Now, here is the BIGGER part of that setting. The image that actually works: aws/codebuild/amazonlinux2-aarch64-standard:2.0

And this seems to be a bigger part of the story. I’ll talk about that later.

Adding Your Submodules

On your local development box you’ll want to make sure you add your submodules using HTTPS URLs only.

Since I are using CodeCommit to store all of our modules, that means setting up an IAM user and granting that. user read only access to CodeCommit repos. That user also needs HTTPS login credentials for CodeCommit to be setup under Security Credentials.

This also means that for the local builds you’ll want to fetch the username/password in a secure fashion. I used AWS Secrets Manager for that so I could store the username and password for this HTTPS CodeCommit user there and retrieve it from the AWS CLI as needed. This was baked into our shell scripts that added the submodules so I don’t have to type in a username and password 20x without storing the actual credentials in that script. The shell script tools are stored alongside the image builder definitions like Dockerfile, buildspec.yml, etc. so I don’t want to be storing passwords there.

I dropped these submodules into a directory in our Docker image builder directory this allows us to bring in the files to the image with a COPY command in Dockerfile versus a mount. I want our SaaS server image to be stable after all. Yes, I mount some EFS stuff but only for persistent user uploads like images. I don’t want code there I want it on the “baked in” server image.

SSH Breaks CodeBuild Git Submodules

Why HTTPS and not SSH?

Well it turns out using SSH with the proper keys makes building the images on the local box easy. I can even push the images to ECR when I are done. However, this skips over the CodeBuild script and makes it extremely difficult to setup and efficient and effective CodePipline for CI/CD container image deployments.

Also – SSH does NOT work on CodeBuild. Although the documentation on CodeBuild seems to indicate that both HTTPS and SSH access vectors should work for pulling down submodules into the source, it absolutely DOES NOT work with SSH with version 2.0 of the Amazon Linux 2 server image.

SSH_AUTH_SOCK not-specified

If you keep SSH URLS in place you will get the following error:

Submodule error error creating SSH agent: "SSH agent requested but SSH_AUTH_SOCK not-specified" for primary source and source version refs/heads/develop

Now, despite a whole lot of suggestions on AWS forums and via the “AI” helpers like ChatGPT and others, adding any number of ssh-agent or pushing your SSH keys into a .ssh dir on the install or pre-build phases of the buildspec.yml is useless.

This error is happening way BEFORE the image build process which is Docker running inside a Docker container to build a docker image. The problem is on the “outermost shell” of that stack of Russian dolls. Nothing you add to buildspec is going to help resolve this situation. It needs to be be resolve in the Amazon Linux 2 image or in the CodeBuild execution stack. (Side note, you could build your own custom CodeBuild docker image to run this DinD process, but I elected to not go that deep down the rabbit hole).

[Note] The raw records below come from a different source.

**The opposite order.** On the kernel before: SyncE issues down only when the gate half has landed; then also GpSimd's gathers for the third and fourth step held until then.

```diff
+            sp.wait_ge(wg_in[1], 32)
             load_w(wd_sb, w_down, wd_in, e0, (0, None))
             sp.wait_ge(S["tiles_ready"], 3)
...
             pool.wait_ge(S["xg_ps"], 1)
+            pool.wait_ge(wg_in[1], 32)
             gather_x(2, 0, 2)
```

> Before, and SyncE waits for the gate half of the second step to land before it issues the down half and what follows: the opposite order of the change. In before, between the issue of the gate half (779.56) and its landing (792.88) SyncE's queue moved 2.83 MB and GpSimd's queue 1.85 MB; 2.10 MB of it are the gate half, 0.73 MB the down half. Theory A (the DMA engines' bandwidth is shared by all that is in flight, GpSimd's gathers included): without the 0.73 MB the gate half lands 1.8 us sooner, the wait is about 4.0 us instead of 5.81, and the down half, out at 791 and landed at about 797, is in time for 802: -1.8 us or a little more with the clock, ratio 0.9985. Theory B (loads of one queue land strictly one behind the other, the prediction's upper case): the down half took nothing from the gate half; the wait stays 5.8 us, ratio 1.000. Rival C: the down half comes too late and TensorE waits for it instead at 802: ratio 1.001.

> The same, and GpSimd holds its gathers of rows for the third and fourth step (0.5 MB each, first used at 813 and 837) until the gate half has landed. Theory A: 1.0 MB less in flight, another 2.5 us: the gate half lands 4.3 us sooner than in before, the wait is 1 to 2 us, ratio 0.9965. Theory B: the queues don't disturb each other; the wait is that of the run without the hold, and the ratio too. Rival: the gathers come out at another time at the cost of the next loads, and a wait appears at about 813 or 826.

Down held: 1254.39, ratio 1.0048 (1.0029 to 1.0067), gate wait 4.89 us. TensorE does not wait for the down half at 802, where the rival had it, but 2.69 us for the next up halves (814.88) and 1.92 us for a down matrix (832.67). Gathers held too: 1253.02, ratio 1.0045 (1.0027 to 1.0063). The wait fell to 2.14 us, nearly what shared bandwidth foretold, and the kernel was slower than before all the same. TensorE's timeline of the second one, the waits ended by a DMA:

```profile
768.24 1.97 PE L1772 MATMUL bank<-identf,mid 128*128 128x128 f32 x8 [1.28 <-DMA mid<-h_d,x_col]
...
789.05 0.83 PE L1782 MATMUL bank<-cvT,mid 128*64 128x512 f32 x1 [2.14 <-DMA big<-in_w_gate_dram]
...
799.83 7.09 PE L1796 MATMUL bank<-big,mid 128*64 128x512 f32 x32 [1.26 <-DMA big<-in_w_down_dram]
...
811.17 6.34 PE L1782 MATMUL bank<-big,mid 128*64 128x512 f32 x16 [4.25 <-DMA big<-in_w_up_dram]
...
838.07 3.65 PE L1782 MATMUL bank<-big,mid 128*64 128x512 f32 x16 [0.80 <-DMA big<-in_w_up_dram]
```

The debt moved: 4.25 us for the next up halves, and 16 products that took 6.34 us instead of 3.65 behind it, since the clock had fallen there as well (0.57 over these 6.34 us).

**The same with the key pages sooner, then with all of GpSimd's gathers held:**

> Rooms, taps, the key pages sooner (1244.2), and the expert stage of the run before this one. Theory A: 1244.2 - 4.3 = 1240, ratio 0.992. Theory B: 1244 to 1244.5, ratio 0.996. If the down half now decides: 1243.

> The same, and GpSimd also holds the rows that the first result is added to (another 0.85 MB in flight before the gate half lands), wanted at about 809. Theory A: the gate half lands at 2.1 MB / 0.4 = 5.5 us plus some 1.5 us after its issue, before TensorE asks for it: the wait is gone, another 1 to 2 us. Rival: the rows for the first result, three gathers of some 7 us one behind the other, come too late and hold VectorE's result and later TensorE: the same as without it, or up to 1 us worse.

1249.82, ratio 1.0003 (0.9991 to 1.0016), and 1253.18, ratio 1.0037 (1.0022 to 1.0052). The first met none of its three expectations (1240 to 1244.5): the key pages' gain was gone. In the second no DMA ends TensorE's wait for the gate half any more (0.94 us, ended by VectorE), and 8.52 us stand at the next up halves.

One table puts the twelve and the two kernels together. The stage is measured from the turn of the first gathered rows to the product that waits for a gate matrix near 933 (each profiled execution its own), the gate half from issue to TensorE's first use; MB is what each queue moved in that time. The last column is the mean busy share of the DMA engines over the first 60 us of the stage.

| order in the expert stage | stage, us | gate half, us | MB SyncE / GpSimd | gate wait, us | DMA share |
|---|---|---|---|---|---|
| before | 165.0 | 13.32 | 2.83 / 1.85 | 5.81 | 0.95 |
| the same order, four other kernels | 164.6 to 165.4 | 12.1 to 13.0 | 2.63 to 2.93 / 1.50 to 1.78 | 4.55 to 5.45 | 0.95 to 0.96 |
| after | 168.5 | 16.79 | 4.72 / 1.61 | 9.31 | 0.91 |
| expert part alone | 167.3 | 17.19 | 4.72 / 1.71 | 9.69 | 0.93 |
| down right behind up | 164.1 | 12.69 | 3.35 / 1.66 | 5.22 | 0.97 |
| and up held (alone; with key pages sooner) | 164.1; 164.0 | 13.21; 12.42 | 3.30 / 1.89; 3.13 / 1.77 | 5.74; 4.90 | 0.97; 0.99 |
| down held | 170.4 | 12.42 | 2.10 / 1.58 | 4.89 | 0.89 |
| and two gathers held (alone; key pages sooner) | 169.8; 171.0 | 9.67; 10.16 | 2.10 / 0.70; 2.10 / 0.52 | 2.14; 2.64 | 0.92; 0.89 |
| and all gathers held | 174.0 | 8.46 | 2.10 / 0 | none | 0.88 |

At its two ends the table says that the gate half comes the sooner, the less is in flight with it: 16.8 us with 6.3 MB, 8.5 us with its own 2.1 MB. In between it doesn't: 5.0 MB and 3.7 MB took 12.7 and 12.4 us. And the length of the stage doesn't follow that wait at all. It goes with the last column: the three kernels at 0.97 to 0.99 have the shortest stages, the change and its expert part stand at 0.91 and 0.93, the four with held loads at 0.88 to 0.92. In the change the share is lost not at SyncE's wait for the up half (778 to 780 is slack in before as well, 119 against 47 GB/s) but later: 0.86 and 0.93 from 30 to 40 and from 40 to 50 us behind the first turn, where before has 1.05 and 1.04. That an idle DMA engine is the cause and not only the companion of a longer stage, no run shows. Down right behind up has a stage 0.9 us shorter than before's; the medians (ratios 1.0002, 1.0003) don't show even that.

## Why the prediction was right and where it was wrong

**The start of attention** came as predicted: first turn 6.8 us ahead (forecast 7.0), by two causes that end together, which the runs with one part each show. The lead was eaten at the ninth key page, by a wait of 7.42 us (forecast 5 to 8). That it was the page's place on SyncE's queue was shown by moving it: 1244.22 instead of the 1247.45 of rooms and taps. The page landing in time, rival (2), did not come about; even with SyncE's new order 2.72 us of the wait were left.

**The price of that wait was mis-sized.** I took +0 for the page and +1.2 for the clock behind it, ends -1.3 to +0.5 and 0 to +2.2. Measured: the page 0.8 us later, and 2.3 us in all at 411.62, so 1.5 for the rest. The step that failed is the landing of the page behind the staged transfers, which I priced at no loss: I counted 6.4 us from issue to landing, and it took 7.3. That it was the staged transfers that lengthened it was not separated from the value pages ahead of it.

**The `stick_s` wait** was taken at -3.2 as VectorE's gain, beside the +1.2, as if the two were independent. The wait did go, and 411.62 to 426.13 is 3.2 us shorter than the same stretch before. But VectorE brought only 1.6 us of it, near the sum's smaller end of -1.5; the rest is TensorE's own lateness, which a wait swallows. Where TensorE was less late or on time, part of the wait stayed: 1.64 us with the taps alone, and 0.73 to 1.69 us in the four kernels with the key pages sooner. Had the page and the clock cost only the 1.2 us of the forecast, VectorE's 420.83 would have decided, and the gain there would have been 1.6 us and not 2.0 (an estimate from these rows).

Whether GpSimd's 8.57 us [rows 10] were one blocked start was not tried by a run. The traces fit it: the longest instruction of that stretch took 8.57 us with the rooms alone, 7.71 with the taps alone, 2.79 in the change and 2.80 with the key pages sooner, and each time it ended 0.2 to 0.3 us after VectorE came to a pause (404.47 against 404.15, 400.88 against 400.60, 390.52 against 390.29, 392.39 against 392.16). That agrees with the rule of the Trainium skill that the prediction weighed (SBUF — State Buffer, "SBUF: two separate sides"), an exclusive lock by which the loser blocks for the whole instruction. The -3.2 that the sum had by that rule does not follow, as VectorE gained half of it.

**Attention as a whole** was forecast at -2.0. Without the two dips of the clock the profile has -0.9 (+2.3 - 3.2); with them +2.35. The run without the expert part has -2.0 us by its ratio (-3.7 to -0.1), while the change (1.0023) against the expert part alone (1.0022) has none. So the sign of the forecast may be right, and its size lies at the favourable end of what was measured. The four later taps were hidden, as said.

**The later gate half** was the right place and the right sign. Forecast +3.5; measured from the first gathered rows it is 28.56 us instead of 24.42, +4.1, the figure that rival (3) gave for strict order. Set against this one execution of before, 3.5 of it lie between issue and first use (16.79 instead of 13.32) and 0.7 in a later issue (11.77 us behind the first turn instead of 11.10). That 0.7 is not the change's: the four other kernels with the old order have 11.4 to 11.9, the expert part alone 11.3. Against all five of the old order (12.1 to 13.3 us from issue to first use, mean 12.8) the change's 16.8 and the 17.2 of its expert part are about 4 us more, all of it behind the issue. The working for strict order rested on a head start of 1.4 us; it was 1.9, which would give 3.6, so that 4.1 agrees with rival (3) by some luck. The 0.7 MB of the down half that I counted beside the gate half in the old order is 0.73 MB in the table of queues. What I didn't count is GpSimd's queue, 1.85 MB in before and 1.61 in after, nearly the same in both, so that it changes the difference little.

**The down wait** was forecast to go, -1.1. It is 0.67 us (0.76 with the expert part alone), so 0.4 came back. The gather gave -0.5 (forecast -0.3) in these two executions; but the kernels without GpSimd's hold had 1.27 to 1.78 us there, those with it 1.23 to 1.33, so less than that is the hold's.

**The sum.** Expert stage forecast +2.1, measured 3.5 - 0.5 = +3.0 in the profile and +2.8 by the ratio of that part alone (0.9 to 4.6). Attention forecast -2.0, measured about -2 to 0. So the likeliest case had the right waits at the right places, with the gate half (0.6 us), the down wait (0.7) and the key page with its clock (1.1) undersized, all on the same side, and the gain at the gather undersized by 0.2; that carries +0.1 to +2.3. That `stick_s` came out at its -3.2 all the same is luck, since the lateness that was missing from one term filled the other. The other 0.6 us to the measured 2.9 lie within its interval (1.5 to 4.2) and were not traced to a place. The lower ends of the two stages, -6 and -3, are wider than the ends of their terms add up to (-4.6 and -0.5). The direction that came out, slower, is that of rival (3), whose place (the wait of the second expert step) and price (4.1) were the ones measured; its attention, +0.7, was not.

So, bottom line, Amazon Linux 2 does NOT have an SSH agent installed and cannot pull in SSH-based URLS for the git repos. Time to change to HTTPS as noted above.

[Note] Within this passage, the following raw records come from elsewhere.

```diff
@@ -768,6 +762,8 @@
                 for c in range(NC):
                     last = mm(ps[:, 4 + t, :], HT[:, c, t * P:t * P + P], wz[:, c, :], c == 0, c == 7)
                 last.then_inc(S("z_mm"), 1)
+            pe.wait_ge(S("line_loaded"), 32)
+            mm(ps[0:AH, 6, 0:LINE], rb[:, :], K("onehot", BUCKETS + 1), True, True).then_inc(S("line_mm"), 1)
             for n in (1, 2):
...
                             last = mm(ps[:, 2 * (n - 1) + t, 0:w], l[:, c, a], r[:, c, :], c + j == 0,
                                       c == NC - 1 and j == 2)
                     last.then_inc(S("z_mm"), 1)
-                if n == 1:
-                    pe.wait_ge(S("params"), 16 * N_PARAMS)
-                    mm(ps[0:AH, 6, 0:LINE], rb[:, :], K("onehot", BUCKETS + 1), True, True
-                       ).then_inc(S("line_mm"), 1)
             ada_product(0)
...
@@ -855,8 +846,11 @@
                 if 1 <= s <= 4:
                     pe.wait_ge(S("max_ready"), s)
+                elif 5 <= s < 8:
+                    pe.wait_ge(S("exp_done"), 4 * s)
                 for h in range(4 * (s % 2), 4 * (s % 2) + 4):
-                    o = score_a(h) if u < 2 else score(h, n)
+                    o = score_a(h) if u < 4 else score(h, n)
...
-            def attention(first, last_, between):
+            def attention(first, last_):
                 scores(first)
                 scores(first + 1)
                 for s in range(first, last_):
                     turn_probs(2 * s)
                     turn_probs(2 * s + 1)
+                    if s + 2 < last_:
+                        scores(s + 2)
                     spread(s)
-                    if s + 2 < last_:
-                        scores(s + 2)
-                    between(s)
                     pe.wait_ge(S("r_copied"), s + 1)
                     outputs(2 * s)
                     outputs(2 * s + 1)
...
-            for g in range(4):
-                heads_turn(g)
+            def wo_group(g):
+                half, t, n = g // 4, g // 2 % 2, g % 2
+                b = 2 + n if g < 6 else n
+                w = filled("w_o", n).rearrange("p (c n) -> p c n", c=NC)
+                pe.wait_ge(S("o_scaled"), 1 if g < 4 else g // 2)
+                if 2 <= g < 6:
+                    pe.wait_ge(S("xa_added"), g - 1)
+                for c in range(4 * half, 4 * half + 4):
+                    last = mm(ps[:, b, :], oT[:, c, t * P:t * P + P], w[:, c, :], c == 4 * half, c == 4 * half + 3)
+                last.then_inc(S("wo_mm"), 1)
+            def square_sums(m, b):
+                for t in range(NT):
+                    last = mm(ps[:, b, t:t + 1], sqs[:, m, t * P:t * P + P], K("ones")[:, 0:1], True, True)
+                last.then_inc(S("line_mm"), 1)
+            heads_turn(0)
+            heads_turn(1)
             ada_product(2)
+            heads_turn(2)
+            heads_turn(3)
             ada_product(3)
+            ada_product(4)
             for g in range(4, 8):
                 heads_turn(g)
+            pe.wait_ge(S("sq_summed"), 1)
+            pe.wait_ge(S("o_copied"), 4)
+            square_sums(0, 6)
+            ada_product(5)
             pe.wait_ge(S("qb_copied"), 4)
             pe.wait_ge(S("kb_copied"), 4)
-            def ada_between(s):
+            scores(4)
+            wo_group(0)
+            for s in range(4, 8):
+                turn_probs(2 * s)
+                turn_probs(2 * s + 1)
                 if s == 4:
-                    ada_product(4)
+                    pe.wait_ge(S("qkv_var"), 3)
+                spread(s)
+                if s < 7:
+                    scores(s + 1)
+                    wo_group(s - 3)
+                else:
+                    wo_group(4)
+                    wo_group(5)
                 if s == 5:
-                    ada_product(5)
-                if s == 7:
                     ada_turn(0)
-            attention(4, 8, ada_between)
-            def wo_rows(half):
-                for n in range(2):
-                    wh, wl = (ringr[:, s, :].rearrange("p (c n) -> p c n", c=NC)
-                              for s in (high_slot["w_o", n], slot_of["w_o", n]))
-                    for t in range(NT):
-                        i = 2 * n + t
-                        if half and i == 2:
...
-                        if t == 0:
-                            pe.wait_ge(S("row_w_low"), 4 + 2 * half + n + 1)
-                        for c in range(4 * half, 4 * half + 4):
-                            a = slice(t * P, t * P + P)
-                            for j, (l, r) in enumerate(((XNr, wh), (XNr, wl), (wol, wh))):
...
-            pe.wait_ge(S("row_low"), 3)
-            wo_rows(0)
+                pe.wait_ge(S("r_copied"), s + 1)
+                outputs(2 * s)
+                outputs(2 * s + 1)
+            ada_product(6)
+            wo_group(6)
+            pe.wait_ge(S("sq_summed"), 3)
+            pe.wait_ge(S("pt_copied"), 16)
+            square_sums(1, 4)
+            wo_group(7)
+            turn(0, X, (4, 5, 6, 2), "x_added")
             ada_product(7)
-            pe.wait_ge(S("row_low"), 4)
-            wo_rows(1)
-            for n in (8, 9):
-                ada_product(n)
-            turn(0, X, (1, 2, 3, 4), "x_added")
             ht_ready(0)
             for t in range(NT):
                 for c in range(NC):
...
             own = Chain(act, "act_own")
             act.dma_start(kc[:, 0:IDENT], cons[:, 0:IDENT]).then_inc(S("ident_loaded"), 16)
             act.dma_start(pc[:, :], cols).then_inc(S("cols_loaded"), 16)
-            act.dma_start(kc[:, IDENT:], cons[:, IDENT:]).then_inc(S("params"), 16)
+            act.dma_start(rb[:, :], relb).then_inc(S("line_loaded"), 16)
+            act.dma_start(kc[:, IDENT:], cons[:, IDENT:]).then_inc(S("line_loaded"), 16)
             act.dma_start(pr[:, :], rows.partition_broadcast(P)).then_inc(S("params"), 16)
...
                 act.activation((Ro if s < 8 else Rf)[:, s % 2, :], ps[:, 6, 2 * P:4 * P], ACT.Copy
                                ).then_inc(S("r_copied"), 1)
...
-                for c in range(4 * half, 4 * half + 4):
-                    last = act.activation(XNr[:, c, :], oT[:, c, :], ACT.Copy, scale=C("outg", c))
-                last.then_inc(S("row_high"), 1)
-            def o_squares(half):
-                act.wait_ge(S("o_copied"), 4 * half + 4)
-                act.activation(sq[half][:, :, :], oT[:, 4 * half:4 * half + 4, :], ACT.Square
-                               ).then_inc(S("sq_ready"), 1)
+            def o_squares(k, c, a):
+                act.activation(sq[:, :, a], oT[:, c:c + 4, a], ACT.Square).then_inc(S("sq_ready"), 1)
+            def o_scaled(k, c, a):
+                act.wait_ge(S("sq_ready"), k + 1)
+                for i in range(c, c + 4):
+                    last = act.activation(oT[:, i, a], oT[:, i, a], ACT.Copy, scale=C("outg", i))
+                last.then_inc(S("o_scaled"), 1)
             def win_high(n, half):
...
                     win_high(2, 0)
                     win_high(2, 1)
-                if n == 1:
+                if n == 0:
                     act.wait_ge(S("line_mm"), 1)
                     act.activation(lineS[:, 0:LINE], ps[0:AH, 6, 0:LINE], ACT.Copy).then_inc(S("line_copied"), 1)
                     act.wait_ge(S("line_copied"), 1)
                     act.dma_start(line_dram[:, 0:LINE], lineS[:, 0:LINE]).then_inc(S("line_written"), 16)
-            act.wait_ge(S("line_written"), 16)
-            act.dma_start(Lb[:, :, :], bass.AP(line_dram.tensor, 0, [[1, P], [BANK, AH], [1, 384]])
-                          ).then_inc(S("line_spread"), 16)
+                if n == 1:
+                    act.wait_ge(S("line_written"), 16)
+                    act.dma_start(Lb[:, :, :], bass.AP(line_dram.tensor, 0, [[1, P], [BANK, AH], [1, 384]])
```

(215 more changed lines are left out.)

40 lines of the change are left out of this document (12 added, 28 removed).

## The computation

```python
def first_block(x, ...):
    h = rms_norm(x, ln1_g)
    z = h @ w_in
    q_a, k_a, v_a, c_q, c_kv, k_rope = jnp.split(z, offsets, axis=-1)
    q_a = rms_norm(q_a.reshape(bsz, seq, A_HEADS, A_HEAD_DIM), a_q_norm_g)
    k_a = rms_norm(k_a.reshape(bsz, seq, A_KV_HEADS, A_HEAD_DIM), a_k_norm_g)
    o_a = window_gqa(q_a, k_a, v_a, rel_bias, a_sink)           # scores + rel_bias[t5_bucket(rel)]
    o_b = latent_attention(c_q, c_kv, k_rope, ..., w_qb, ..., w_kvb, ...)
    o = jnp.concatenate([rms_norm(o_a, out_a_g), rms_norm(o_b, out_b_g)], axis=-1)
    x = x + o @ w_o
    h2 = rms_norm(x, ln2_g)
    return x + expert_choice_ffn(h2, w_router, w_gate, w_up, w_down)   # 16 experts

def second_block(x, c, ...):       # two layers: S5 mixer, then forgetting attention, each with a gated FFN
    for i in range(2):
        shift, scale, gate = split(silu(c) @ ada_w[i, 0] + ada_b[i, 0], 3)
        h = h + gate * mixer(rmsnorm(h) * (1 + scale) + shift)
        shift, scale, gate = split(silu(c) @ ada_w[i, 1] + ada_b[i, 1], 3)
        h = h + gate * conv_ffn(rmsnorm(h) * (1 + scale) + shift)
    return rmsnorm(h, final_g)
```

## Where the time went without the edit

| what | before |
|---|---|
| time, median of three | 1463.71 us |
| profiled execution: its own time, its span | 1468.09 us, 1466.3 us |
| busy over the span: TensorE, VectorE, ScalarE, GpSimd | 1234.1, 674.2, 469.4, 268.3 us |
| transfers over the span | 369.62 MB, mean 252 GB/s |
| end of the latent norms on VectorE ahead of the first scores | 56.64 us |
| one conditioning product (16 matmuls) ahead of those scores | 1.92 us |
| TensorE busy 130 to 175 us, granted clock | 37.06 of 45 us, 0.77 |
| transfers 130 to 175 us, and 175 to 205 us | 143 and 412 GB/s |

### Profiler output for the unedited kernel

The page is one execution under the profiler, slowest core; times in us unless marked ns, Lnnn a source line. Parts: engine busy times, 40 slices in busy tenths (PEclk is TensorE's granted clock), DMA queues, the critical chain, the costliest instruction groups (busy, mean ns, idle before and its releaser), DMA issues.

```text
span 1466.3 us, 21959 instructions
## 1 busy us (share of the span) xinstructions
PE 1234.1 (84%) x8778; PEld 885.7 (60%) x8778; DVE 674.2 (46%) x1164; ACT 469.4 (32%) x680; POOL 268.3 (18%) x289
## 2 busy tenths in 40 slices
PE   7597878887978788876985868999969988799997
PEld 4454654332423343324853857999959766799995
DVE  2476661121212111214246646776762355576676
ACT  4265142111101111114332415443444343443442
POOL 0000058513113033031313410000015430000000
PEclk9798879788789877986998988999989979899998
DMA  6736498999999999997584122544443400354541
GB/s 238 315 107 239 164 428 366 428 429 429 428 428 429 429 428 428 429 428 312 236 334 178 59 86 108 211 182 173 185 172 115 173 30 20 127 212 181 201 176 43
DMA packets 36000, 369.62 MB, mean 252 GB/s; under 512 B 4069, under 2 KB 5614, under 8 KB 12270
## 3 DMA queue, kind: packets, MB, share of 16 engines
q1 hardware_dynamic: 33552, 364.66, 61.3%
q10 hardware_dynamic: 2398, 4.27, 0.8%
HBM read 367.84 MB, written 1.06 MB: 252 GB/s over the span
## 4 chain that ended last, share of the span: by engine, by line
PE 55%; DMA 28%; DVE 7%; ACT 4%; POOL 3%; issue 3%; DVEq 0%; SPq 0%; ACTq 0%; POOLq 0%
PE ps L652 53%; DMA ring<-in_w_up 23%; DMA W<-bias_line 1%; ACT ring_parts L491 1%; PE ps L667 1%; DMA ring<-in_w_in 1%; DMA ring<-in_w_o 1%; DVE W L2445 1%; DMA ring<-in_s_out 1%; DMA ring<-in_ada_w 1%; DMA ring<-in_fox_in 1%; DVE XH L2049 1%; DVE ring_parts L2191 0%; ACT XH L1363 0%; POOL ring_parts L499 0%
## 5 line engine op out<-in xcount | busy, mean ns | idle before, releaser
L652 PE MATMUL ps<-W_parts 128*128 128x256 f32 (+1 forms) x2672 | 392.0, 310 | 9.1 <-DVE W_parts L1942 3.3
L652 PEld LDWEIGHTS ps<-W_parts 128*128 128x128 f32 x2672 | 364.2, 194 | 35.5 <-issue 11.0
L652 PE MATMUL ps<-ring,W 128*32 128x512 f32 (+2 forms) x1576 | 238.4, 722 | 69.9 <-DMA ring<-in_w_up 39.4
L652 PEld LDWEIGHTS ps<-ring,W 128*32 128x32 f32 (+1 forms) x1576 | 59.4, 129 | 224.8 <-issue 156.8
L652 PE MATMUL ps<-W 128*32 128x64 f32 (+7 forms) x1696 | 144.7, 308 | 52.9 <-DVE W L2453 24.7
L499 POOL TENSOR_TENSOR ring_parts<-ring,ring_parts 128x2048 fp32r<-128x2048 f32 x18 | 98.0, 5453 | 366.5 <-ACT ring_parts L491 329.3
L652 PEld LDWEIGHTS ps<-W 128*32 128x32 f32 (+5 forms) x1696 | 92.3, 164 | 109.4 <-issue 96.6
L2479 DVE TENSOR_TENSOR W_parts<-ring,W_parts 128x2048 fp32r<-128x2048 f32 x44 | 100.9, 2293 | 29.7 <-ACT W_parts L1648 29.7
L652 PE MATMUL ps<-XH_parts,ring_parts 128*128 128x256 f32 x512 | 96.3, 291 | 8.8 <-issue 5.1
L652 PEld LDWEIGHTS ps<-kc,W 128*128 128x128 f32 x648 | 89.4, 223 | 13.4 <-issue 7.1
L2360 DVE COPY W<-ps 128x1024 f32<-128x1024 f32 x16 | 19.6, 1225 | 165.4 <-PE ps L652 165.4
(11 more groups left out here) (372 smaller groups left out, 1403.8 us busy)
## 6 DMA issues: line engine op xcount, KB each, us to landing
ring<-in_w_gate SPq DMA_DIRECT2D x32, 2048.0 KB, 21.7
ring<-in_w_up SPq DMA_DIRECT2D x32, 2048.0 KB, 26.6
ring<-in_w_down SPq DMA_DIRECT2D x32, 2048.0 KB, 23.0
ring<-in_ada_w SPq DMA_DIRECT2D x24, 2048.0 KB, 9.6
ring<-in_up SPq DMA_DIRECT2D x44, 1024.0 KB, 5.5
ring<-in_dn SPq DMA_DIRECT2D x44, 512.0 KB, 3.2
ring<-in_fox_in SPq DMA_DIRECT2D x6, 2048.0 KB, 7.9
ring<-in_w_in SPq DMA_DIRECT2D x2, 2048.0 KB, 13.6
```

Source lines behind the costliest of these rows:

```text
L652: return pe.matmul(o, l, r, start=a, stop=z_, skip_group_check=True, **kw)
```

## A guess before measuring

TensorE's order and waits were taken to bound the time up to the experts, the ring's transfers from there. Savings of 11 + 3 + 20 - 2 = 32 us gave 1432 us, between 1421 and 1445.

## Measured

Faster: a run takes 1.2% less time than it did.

Amazon Linux 2 Version 3.0 And Submodules

As far as I can tell, the Amazon Linux 2 3.0 image does not pull down submodules AT ALL. Ever. While it does not throw the SSH_AUTH_SOCK error and is able to move onto the install, pre-build, and build stages, it completely ignores the submodules.

I tried all kinds of trick to get this to work. Nothing did the trick. No IAM users, not roles or policies, nothing.

Yes, I could completely rewrite the buildspec and/or Dockerfile to manually setup the SSH keys, init the submodules, and build the submodule stack but that seems to defeat the entire purpose of AWS CodeBuild having a Use git submodules settings in the first place. After all, you can do that with any Dockerfile and composer setup without having to tell the “host launcher” for a DinD setup that you are going to do so.

From what I can tell, Amazon Linux 2 version 3.0 simply does not work with the CodeBuild Submodules feature.